[EXERCISE DIRECTIONS] Search the material for the string "first", then return every line where it is found.

[SOURCE INFORMATION]
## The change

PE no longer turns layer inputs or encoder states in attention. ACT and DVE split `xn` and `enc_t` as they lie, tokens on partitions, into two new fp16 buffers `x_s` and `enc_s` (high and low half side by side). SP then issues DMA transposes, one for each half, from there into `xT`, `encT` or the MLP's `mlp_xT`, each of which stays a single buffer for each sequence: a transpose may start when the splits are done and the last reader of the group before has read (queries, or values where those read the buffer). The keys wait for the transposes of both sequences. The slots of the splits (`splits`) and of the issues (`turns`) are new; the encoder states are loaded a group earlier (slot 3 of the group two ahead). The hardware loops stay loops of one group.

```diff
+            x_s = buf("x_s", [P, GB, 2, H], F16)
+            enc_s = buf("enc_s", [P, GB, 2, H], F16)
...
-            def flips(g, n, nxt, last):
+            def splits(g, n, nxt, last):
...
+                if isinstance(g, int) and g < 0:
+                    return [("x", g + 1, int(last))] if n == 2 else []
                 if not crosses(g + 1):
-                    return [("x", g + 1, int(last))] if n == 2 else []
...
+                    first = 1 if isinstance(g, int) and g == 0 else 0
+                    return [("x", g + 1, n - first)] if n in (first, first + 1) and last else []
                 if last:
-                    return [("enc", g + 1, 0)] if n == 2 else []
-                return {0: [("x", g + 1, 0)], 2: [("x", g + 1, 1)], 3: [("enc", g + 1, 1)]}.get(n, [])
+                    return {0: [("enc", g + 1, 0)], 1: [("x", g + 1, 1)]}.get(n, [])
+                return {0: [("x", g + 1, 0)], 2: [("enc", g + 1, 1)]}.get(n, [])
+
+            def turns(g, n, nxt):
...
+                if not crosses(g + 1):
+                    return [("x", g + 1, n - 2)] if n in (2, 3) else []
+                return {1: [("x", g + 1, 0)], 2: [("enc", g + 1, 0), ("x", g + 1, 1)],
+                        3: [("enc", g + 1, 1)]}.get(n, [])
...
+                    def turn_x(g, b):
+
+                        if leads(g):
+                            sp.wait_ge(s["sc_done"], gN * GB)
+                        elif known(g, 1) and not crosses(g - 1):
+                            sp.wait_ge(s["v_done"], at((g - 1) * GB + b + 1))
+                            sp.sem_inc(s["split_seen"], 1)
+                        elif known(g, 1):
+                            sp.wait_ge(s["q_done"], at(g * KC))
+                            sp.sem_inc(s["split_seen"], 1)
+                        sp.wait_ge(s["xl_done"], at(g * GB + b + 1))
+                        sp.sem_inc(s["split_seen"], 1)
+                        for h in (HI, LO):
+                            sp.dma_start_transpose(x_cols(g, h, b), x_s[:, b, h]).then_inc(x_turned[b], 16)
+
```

[ANSWER AREA]
+                    first = 1 if isinstance(g, int) and g == 0 else 0
+                    return [("x", g + 1, n - first)] if n in (first, first + 1) and last else []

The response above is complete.